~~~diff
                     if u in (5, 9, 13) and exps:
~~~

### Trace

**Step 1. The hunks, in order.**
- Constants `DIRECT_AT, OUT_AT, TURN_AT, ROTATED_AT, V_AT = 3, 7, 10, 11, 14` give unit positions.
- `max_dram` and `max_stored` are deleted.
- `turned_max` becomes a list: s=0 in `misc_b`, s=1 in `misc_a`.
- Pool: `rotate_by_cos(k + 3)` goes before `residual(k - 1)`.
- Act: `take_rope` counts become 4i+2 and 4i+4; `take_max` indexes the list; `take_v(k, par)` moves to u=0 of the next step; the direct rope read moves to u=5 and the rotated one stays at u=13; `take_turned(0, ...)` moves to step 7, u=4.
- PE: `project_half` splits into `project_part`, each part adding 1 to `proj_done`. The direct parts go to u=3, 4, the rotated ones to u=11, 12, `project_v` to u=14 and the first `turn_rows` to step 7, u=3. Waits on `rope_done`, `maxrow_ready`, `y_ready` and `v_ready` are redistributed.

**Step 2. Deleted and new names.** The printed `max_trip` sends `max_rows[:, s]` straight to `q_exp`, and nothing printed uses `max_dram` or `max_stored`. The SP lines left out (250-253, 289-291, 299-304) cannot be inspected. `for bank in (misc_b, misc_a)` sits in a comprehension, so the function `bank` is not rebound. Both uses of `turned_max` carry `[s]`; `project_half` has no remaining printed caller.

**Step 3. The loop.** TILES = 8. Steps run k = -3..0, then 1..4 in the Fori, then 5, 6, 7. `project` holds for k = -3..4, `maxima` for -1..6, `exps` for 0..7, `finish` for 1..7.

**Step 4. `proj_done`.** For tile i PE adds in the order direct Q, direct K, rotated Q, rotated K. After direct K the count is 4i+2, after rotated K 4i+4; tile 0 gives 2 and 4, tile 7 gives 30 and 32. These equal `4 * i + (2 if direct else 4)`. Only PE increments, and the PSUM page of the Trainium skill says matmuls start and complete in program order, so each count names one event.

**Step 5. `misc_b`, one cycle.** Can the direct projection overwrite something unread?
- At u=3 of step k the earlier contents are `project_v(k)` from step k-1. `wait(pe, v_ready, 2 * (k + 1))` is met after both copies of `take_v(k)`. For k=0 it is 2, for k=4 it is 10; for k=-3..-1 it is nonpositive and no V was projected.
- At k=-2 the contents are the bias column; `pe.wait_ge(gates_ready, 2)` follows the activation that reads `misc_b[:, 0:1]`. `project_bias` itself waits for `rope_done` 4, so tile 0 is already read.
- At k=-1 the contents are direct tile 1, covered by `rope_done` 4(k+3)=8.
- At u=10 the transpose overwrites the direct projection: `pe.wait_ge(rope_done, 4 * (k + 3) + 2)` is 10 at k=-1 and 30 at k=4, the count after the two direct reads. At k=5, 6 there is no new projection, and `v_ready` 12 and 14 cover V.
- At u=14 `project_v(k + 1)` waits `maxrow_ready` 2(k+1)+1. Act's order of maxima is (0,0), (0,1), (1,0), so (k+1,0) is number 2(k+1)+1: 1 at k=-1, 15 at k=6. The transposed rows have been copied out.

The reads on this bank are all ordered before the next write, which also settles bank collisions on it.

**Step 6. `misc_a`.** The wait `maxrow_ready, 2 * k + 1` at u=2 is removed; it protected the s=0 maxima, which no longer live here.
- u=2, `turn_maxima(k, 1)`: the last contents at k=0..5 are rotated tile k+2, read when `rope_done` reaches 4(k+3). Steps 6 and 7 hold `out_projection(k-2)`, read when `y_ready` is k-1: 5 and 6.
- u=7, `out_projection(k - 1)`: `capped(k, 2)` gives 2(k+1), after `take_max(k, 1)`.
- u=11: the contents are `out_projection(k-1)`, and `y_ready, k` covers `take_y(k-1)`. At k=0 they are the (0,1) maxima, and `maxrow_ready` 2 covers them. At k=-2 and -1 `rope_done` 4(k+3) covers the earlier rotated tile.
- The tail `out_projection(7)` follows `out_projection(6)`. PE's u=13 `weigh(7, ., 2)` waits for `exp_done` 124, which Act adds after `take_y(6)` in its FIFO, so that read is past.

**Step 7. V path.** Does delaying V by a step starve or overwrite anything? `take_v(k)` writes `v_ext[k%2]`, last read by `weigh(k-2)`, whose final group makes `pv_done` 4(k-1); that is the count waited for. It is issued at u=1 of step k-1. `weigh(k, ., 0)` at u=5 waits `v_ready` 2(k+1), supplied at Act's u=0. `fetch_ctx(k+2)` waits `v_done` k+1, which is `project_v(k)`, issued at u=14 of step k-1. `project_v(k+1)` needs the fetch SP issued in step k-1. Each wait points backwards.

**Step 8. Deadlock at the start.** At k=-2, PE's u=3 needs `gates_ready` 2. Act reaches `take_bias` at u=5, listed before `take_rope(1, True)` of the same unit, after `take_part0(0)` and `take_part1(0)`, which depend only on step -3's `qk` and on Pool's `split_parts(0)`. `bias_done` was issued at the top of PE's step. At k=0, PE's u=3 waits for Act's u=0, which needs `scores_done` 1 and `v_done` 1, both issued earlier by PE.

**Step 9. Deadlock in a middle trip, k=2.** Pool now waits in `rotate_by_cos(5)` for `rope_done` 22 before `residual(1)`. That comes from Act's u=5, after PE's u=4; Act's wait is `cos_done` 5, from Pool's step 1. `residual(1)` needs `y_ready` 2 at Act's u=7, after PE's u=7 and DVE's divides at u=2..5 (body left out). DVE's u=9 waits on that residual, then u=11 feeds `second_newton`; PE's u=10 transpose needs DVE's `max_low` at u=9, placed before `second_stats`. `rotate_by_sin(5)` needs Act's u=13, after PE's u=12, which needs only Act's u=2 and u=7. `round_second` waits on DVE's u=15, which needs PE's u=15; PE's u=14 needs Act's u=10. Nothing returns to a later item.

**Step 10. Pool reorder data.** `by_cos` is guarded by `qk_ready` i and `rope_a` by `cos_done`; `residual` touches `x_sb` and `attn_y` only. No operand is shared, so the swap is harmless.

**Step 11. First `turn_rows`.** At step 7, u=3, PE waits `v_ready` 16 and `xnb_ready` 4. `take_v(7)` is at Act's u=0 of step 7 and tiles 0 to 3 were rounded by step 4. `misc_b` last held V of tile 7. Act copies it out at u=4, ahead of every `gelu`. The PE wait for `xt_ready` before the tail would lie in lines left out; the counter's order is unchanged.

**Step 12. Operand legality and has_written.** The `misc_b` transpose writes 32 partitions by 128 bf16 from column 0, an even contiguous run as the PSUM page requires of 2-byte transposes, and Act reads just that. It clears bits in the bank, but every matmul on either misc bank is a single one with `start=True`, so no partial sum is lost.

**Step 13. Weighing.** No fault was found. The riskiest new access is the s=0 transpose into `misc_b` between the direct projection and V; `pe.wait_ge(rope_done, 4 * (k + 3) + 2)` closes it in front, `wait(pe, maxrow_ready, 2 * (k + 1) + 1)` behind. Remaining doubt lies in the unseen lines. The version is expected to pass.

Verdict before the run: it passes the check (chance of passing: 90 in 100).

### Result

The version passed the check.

Exercise directions: Wherever the string "Steps" occurs in the records above, copy that line.

Exercise response:
**Step 3. The loop.** TILES = 8. Steps run k = -3..0, then 1..4 in the Fori, then 5, 6, 7. `project` holds for k = -3..4, `maxima` for -1..6, `exps` for 0..7, `finish` for 1..7.
- u=2, `turn_maxima(k, 1)`: the last contents at k=0..5 are rotated tile k+2, read when `rope_done` reaches 4(k+3). Steps 6 and 7 hold `out_projection(k-2)`, read when `y_ready` is k-1: 5 and 6.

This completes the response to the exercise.